Blogging 101 – Exchanging Links

My friend Al is a new blogger. He's received his first requests for link exchanges and would like to know what I think of this practice. For non-bloggers: a link exchange is an agreement that says I'll put a link to your blog on my blog if you link to my blog from your blog.

The sites which have solicited Al do not particularly impress him; but they do have fairly high link ratings. That means that, if they point to his blog, he will gain Google juice and Technorati rank and possibly readers. All he has to do is point to them in exchange.

Should he agree to the proposed exchanges? If you're a blogger, you've probably already faced this question.

Links ARE important. I said that in the first post in this series and also described here how the math of a group of cooperating blogs gives the whole group a competitive advantage compared to blogs not in the group – an advantage that can be significant out in the attention-starved desert of the long tail. So should you or Al do link exchanges?

I don't do link exchanges because I want my readers to find that my links are relevant to them. I also don't because I want the blogs that I do link to know that I value them – but can't deny that I hope that they'll find that the value is mutual and that their readers may appreciate my posts and link to me when appropriate. So you might say that I do actually tacitly do link exchanges. I don't insist on a quid pro quo; I don't link to content which isn't either relevant to the current post or likely to be of general interest to my readers.

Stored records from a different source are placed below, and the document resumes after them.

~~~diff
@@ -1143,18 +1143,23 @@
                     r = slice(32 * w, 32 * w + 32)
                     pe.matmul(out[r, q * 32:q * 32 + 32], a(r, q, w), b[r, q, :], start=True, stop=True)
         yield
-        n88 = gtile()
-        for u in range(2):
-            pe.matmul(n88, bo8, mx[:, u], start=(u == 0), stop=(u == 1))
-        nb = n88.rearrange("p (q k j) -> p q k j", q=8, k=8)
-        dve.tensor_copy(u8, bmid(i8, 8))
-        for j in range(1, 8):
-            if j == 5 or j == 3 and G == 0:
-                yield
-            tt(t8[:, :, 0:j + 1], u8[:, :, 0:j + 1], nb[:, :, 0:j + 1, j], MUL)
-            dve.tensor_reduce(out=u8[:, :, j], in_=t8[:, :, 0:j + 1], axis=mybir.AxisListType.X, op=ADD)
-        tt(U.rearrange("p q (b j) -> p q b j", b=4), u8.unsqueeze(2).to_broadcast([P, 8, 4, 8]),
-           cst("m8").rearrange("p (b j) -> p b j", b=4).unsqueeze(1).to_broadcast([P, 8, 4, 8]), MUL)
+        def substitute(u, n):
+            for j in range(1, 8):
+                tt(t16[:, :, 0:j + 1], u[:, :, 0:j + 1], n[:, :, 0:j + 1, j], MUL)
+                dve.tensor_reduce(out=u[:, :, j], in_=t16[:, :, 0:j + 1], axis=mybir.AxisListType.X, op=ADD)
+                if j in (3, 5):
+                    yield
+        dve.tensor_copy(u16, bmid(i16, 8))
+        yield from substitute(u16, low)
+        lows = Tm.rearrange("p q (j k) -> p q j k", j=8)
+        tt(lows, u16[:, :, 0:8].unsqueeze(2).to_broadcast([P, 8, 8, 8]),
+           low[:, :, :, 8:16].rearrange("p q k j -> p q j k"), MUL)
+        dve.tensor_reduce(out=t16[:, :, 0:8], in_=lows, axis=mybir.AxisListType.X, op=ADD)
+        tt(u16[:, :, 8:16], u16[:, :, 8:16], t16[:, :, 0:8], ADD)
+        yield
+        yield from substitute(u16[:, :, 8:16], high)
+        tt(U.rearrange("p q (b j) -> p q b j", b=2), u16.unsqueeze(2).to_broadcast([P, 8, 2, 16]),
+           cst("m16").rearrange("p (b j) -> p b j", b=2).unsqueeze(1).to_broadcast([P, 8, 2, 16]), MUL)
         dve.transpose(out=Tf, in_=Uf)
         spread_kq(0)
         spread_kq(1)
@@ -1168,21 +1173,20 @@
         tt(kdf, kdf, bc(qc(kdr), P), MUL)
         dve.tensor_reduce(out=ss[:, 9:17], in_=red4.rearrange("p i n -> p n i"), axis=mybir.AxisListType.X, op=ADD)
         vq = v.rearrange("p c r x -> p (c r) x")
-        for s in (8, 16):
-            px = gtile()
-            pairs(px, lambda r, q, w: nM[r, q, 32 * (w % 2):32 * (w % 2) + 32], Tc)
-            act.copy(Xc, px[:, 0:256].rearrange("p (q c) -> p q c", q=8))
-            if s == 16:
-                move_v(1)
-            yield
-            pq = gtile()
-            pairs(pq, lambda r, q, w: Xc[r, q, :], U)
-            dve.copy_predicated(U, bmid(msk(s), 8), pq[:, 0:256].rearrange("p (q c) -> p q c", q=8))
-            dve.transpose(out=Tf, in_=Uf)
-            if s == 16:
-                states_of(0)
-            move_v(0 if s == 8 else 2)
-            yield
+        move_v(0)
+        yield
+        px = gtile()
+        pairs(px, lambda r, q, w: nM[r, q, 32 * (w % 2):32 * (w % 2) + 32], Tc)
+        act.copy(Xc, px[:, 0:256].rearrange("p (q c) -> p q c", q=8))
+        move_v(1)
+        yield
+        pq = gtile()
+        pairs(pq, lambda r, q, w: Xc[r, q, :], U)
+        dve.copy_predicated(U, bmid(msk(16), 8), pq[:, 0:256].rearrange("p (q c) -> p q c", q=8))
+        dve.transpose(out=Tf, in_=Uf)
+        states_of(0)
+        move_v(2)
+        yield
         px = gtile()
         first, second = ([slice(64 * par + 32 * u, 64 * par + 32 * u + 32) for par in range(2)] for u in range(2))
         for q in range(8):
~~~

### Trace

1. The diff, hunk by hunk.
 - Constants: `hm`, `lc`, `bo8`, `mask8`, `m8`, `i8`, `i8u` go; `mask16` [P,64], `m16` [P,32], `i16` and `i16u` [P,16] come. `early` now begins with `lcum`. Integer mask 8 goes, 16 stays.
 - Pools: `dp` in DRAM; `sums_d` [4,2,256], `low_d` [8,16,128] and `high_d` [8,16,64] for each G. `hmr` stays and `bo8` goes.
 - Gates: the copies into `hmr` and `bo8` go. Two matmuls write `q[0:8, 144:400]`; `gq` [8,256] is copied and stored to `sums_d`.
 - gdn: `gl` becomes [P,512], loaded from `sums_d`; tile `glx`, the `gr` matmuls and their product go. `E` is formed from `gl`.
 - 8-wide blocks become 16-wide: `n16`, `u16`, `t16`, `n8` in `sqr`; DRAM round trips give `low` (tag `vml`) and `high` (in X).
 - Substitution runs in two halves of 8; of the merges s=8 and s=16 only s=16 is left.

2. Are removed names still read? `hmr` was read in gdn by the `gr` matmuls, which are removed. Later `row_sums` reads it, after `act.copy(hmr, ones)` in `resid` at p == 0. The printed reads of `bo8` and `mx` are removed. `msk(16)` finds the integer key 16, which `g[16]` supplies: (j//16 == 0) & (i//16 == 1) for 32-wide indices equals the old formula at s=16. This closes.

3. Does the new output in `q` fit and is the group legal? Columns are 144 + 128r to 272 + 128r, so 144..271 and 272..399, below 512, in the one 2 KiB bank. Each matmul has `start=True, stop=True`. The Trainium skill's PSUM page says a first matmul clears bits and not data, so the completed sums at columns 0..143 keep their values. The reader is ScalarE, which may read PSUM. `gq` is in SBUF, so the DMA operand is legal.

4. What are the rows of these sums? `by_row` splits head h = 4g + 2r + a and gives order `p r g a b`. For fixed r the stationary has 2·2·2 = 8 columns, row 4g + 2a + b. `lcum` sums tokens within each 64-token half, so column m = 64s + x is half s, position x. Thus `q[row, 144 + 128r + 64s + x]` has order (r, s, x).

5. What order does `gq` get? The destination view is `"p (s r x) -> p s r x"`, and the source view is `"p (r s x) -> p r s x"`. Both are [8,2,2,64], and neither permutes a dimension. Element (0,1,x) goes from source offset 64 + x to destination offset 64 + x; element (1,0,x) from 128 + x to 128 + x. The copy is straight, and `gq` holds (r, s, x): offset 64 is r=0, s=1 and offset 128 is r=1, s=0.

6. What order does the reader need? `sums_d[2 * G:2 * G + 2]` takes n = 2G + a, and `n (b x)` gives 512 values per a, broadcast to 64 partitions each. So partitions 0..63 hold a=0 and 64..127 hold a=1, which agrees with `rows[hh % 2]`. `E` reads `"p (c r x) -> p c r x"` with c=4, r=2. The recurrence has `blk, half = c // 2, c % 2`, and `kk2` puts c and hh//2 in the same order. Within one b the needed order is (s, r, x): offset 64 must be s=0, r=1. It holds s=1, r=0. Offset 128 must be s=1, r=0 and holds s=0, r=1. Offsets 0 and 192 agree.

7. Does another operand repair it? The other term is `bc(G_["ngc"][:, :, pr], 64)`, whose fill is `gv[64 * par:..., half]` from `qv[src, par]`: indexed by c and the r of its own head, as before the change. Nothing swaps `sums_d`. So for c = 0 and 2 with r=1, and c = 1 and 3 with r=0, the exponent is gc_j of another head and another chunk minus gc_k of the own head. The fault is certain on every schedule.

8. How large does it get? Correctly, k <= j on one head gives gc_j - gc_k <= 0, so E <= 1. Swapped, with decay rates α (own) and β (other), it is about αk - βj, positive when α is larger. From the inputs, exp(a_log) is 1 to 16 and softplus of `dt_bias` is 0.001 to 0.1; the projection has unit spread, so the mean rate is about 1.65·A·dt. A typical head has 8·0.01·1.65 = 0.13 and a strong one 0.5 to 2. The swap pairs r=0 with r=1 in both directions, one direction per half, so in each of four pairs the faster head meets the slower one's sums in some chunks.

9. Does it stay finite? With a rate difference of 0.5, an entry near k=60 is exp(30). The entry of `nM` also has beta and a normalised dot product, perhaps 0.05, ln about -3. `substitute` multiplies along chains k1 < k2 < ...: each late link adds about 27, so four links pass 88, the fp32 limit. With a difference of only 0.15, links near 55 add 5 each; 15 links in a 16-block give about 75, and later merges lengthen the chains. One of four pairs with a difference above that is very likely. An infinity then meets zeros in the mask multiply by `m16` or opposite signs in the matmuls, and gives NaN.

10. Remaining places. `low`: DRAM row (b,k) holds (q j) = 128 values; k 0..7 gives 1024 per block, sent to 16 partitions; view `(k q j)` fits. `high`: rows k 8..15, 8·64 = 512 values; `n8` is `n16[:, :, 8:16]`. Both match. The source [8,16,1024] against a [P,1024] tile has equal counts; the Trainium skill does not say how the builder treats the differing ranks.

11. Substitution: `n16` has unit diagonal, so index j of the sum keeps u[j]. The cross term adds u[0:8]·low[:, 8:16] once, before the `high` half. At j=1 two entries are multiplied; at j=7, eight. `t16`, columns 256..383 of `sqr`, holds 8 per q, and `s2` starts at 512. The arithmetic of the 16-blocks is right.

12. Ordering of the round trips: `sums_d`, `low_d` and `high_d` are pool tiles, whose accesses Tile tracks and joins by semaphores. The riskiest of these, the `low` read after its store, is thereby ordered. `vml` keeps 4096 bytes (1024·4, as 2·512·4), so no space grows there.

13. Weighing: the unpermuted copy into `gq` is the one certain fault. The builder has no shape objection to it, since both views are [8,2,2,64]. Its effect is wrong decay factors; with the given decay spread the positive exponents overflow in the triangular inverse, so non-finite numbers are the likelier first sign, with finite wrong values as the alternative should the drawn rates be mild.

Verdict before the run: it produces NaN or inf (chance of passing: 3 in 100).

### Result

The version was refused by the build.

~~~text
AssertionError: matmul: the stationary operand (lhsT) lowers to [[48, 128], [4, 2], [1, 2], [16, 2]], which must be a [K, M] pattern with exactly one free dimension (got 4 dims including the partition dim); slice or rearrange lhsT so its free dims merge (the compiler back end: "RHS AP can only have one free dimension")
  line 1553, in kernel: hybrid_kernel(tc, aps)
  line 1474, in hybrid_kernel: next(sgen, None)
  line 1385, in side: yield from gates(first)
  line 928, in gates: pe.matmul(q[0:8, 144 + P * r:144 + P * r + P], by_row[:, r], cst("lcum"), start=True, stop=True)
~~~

Readers who come through random links won't become regular readers; they have no reason to. Fractal of Change is eclectic (not a great way to build circulation – focus is better) so sometimes an automobile blog or a company blog or an environmental blog'll point to a single post of interest to their readers. FOC can get a flurry of hits this way and I'm glad for the chance to sound off on whatever the subject is to these people outside my regular reader group. But FOC doesn't get many return visits from these random hits – not enough here to interest them. On the other hand, if a VC blog or nerd blog or even an energy blog points here, some of the new readers become regulars because there's enough content relevant to them to keep them.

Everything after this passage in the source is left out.